A person walks the path shown below. The total trip consists of four straight-line paths.
Path 1 is 100.0 m due east.
Path 2 is 270.0 m due south.
Path 3 is 140.0 m 30.0° south of west.
Path 4 is 160.0 m 60.0° north of west.
At the end of the walk, what is the person's resultant displacement?
m at ° south of west.
get out some graph paper and draw the line segments.
Or, calculate the x- and y-distances for each part and add them up.
If you end up at (x,y), then tanθ = |y/x|
203.11 m
To find the resultant displacement, we need to add up the horizontal and vertical components of each path and then find the overall displacement.
Path 1: 100.0 m due east.
The horizontal component is 100.0 m to the right, and the vertical component is zero.
Path 2: 270.0 m due south.
The horizontal component is zero, and the vertical component is -270.0 m downward.
Path 3: 140.0 m 30° south of west.
To find the horizontal and vertical components, we need to use trigonometry.
The horizontal component is 140.0 m * cos(30°) = 121.0 m to the left.
The vertical component is 140.0 m * sin(30°) = 70.0 m downward.
Path 4: 160.0 m 60° north of west.
To find the horizontal and vertical components, we need to use trigonometry.

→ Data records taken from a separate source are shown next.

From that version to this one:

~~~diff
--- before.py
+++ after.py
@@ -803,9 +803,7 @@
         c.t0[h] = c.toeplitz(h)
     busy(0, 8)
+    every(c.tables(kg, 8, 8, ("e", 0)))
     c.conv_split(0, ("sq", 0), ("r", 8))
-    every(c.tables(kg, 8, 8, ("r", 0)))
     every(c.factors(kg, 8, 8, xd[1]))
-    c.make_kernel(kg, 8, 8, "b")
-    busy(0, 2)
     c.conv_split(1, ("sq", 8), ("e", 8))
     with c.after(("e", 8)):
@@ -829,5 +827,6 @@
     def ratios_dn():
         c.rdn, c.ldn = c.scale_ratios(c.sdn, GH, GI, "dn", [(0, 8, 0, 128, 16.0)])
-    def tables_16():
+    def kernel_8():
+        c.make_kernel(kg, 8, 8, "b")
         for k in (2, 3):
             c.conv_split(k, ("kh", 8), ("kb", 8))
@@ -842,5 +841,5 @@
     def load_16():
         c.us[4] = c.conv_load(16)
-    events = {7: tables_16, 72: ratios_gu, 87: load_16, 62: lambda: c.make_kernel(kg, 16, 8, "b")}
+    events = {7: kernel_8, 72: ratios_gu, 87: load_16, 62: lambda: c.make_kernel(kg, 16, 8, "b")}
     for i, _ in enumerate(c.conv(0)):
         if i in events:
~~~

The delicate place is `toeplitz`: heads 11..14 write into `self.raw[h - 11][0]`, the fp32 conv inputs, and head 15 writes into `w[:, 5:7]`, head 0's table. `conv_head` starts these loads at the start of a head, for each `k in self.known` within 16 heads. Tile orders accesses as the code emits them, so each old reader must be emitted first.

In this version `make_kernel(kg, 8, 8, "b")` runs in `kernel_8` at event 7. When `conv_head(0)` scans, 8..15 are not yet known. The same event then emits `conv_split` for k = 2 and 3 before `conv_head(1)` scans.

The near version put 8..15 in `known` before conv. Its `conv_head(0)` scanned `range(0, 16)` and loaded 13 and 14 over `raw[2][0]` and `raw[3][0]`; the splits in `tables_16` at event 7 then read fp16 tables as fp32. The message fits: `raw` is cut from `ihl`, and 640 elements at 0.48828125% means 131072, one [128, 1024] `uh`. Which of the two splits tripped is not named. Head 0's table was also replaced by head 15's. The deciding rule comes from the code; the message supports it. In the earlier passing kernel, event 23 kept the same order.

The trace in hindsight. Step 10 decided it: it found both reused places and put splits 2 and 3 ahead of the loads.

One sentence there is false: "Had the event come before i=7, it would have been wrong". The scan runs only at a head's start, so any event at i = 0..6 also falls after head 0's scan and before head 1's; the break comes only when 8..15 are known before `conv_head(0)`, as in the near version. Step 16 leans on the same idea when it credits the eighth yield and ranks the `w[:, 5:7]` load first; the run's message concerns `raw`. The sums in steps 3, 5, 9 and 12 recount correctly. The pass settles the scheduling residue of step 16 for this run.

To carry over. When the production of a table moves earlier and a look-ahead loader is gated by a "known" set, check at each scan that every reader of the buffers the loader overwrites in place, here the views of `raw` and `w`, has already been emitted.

The horizontal component is 160.0 m * cos(60°) = -80.0 m to the left.
The vertical component is 160.0 m * sin(60°) = 138.6 m upward.
Now, let's add up the horizontal and vertical components:
Horizontal component: 100.0 m + 121.0 m + (-80.0 m) = 141.0 m to the right
Vertical component: 0 + (-270.0 m) + (-70.0 m) + 138.6 m = -201.4 m downward
Finally, we can use the horizontal and vertical components to find the magnitude and direction of the resultant displacement:
Magnitude: √(141.0 m)^2 + (-201.4 m)^2 ≈ 243.8 m
Direction: atan((-201.4 m / 141.0 m)) ≈ -52.6°
Therefore, the person's resultant displacement is approximately 243.8 m at 52.6° south of west.
To find the person's resultant displacement, we need to calculate the sum of their displacements in the x-direction (east/west) and the y-direction (north/south).
First, let's break down each path into their x and y components:
Path 1:
Distance = 100.0 m
x-component = 100.0 m (since it is due east, there is no north/south component)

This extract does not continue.